Task material:
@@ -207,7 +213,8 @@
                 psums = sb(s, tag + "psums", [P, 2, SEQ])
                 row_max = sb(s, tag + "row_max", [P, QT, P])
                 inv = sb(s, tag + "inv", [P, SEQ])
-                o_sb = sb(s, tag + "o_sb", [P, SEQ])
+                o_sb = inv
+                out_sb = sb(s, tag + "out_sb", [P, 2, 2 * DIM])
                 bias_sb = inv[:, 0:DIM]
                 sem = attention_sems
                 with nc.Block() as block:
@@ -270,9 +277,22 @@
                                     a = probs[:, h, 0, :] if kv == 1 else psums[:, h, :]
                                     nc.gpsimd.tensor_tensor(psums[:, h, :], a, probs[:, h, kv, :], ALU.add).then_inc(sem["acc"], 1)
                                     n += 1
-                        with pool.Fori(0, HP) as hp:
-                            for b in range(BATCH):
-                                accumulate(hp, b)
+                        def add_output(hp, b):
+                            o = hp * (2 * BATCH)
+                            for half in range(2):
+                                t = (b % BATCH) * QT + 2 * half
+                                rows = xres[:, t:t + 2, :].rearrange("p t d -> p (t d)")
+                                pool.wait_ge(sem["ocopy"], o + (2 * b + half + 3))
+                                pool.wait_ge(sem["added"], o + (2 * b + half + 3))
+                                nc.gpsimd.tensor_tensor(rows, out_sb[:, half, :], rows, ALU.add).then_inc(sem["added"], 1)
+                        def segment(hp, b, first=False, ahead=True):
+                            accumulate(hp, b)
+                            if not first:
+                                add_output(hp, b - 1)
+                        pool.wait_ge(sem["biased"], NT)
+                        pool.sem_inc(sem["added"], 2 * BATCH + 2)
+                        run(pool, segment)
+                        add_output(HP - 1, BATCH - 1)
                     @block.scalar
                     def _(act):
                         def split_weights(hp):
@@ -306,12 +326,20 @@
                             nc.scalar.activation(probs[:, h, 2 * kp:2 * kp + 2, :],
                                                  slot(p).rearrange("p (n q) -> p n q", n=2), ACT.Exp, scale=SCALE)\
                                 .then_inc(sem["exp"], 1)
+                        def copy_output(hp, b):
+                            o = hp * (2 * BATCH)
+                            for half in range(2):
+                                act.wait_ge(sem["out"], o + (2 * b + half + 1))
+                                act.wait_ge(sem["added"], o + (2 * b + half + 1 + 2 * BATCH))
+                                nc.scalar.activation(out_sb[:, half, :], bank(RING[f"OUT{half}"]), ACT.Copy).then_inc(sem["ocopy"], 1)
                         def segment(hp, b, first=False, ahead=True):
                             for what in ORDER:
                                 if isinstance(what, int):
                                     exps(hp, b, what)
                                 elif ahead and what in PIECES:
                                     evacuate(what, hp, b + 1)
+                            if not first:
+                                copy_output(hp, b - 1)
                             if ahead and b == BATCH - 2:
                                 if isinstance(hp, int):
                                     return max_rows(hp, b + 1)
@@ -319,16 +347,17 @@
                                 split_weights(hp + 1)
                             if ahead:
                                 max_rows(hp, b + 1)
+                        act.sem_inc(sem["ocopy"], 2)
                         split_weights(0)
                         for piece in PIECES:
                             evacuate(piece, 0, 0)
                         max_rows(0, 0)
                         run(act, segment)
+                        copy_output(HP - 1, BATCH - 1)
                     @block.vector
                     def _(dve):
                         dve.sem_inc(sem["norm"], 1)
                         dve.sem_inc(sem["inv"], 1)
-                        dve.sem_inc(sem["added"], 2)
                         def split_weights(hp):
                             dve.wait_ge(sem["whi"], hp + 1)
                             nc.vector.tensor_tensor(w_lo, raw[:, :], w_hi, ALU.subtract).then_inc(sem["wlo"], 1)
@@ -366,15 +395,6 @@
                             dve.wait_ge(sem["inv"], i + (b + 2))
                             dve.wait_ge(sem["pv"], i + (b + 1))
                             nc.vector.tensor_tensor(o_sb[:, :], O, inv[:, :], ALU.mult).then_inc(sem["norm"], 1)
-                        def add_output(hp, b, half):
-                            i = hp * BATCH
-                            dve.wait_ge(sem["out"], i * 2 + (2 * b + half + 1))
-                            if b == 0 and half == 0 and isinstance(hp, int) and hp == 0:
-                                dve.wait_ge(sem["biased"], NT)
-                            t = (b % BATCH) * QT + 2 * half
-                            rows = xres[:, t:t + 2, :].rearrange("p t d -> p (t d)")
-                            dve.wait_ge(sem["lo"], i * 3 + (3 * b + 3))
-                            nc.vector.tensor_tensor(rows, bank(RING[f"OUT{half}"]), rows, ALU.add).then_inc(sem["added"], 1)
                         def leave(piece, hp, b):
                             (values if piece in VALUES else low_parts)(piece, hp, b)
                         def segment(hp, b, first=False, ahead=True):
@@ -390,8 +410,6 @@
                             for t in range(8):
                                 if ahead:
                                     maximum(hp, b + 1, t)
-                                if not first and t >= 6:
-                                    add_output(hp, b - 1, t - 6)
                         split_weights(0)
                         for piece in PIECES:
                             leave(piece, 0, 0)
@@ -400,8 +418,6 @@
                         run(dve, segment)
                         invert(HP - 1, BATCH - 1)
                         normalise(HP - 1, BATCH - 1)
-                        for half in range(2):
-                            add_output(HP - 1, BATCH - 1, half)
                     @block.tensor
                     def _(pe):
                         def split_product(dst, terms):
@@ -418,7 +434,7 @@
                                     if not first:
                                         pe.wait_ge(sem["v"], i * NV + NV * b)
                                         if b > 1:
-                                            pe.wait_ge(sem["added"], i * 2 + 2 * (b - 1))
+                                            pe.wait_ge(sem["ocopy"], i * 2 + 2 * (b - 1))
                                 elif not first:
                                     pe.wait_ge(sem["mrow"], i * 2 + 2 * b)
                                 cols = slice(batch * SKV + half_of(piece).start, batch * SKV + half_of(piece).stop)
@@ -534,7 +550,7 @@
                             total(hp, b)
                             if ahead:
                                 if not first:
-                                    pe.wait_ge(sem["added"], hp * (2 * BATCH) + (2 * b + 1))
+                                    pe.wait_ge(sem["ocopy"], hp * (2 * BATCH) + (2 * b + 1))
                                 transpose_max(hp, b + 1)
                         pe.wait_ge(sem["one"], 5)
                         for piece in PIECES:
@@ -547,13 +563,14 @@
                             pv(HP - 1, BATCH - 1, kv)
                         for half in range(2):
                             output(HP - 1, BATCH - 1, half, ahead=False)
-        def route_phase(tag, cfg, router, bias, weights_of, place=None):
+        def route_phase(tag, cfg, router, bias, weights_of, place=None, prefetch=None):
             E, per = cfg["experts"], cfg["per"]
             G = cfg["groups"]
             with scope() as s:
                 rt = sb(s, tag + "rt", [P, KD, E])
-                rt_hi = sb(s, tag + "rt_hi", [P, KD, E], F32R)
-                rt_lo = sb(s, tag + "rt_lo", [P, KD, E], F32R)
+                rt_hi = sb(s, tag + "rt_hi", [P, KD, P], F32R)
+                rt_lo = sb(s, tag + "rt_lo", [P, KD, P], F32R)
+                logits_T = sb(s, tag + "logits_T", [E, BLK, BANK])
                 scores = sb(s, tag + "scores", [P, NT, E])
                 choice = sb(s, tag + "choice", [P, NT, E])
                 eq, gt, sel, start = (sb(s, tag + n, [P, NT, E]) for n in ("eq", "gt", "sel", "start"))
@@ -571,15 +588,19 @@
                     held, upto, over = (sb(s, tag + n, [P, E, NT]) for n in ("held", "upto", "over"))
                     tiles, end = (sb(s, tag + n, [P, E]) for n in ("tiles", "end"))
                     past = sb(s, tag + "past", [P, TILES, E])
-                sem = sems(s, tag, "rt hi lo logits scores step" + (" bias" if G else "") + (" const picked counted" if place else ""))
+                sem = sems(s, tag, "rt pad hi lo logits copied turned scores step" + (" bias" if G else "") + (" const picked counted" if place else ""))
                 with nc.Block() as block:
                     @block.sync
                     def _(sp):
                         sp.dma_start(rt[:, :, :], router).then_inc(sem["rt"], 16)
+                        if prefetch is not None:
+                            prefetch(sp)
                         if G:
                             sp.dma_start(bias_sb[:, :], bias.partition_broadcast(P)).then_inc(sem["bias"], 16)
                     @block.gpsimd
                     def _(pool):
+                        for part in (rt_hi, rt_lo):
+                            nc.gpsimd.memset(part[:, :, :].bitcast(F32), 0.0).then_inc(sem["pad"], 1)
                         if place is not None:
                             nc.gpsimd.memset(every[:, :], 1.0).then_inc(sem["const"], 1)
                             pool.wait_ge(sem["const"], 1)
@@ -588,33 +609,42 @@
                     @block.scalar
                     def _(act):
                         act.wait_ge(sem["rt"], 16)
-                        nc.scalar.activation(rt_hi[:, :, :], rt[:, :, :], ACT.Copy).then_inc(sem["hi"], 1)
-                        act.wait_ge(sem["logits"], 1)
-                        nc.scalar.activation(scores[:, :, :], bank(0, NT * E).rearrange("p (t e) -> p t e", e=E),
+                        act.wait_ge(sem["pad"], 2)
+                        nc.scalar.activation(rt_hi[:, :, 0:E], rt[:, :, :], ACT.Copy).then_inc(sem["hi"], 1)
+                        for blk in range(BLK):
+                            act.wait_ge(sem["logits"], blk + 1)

Work task: Find every line of the data that includes the string "memset". Copy each of those lines.

Output:
+                            nc.gpsimd.memset(part[:, :, :].bitcast(F32), 0.0).then_inc(sem["pad"], 1)
                             nc.gpsimd.memset(every[:, :], 1.0).then_inc(sem["const"], 1)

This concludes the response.